** Opening Given entries block **

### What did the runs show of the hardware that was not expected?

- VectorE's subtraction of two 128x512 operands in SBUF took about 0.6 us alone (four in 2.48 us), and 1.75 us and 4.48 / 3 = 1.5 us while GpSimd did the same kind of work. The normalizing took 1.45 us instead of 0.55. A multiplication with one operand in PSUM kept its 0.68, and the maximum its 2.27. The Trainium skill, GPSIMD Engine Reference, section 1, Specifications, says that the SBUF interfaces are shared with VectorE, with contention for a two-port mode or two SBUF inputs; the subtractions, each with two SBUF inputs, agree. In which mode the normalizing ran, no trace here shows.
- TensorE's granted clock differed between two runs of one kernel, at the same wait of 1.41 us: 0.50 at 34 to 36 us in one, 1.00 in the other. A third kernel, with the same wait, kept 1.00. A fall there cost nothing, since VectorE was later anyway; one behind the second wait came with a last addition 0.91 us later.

** Closing Given entries block **
** Opening Given entries block **

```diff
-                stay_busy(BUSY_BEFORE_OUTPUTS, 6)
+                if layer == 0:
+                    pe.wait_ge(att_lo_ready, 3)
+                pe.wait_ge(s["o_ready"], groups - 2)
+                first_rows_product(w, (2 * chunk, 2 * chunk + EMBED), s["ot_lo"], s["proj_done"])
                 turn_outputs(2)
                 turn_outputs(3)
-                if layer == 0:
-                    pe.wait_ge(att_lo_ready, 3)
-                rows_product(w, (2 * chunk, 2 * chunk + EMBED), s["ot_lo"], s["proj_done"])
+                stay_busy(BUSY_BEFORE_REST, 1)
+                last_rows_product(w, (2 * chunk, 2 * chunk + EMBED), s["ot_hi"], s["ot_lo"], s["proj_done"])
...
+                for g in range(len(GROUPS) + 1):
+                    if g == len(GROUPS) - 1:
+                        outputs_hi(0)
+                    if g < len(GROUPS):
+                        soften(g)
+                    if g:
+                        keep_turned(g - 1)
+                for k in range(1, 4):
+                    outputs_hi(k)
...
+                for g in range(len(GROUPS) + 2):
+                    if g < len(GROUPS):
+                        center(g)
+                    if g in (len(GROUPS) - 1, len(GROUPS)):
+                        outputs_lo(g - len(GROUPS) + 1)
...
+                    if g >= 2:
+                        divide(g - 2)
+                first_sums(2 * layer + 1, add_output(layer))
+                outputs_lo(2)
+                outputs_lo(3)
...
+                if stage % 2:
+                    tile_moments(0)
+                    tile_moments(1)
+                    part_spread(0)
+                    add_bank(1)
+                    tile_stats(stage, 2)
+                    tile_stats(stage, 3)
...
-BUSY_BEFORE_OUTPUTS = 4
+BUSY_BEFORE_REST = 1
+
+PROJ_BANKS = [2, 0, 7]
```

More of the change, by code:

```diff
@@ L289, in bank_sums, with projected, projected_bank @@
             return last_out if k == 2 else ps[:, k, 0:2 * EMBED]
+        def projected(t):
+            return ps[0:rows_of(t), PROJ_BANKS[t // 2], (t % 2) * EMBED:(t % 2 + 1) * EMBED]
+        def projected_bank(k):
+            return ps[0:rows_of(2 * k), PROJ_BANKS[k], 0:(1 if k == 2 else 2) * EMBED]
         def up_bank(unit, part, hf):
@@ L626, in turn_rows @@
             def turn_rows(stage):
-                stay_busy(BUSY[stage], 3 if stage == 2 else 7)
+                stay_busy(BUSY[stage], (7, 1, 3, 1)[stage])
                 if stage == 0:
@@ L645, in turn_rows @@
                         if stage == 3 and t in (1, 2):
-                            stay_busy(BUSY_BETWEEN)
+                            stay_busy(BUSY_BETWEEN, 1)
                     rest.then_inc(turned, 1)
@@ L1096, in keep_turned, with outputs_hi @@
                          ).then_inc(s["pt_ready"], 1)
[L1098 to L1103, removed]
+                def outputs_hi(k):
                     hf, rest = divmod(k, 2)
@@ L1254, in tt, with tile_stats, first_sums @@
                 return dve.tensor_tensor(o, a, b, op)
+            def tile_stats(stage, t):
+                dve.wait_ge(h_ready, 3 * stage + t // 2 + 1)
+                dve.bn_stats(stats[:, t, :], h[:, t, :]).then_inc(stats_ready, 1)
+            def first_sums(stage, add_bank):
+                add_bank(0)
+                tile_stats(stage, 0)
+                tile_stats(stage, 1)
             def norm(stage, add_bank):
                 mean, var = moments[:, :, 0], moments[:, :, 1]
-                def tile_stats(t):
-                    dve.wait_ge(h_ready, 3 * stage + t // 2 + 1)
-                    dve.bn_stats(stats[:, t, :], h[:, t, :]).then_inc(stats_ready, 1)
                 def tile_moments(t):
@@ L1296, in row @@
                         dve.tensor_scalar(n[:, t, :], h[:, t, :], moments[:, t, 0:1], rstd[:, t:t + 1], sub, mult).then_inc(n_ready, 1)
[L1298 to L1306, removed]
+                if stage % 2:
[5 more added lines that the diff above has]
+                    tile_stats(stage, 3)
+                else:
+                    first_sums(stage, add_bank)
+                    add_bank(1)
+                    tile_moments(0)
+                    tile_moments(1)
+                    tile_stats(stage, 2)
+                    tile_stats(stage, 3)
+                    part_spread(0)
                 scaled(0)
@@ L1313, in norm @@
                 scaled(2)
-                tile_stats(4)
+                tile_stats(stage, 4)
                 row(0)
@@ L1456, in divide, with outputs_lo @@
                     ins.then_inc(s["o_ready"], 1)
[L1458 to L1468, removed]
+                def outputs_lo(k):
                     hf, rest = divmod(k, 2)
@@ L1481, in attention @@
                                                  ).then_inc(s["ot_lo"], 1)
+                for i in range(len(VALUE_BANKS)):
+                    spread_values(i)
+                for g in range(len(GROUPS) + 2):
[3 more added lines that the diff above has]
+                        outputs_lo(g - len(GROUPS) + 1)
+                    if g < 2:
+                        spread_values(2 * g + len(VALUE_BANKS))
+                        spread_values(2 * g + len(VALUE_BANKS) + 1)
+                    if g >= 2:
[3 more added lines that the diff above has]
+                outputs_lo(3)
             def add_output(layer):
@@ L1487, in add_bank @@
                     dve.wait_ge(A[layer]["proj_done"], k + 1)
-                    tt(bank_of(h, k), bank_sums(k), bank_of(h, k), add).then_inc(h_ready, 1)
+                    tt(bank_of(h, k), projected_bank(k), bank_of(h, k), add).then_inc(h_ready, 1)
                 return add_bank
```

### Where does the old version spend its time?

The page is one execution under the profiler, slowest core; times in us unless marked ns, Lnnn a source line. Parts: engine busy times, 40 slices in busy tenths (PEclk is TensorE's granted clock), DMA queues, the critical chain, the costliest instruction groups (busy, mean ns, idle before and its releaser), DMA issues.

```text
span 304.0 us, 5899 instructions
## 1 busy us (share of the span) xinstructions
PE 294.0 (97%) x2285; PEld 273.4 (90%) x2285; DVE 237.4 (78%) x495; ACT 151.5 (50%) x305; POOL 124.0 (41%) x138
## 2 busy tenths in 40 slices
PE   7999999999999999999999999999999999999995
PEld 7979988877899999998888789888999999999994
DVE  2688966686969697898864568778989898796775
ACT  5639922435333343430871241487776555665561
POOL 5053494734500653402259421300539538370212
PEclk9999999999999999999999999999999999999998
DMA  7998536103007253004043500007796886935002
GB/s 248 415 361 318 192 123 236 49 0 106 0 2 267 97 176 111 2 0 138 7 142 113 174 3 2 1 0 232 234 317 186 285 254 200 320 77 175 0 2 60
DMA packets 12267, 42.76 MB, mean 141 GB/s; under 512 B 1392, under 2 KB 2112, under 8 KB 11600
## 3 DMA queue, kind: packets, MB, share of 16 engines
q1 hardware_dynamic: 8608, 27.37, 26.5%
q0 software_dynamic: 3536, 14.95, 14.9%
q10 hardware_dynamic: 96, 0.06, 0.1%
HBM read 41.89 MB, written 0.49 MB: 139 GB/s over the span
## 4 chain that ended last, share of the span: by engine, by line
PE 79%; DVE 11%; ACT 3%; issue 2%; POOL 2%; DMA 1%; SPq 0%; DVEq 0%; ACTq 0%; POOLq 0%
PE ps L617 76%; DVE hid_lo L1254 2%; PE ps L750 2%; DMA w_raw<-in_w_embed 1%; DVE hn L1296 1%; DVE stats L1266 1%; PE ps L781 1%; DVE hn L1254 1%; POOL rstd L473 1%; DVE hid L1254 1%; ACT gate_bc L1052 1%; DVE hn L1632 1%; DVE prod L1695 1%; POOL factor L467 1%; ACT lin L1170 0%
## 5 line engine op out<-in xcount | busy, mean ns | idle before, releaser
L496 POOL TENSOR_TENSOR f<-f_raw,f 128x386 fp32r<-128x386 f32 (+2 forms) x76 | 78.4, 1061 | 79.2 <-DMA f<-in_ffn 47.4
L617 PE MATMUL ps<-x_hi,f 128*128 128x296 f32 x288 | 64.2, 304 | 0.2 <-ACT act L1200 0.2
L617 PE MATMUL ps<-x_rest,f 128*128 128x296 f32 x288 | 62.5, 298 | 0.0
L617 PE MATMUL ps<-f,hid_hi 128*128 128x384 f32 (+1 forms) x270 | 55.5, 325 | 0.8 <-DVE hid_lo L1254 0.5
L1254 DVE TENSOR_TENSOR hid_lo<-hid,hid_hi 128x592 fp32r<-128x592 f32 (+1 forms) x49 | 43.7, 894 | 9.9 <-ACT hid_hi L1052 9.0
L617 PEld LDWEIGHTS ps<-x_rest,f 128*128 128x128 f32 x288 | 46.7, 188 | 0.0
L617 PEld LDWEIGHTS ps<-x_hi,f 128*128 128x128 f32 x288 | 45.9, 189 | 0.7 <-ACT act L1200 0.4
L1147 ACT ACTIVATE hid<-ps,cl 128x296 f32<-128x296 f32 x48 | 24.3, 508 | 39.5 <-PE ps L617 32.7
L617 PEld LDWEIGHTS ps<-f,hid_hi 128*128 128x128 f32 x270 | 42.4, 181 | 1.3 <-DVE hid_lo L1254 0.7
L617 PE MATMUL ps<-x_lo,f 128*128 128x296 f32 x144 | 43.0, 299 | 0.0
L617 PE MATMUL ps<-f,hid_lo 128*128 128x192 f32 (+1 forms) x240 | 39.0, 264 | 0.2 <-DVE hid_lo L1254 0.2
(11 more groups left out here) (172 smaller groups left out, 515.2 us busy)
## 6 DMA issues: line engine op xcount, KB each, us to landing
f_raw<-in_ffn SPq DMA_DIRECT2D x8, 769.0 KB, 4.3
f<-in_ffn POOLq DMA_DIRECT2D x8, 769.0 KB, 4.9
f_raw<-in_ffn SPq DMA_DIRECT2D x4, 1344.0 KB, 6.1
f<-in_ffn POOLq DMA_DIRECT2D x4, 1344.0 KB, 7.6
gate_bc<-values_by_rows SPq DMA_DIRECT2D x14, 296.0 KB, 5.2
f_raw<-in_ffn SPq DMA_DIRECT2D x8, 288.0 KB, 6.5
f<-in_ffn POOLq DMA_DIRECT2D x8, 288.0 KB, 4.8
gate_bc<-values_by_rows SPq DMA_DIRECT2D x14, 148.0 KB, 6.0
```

** Closing Given entries block **

-- Your goal --
Say the number of lines in the records above that include the string "return", and no more.

-- Response area --
5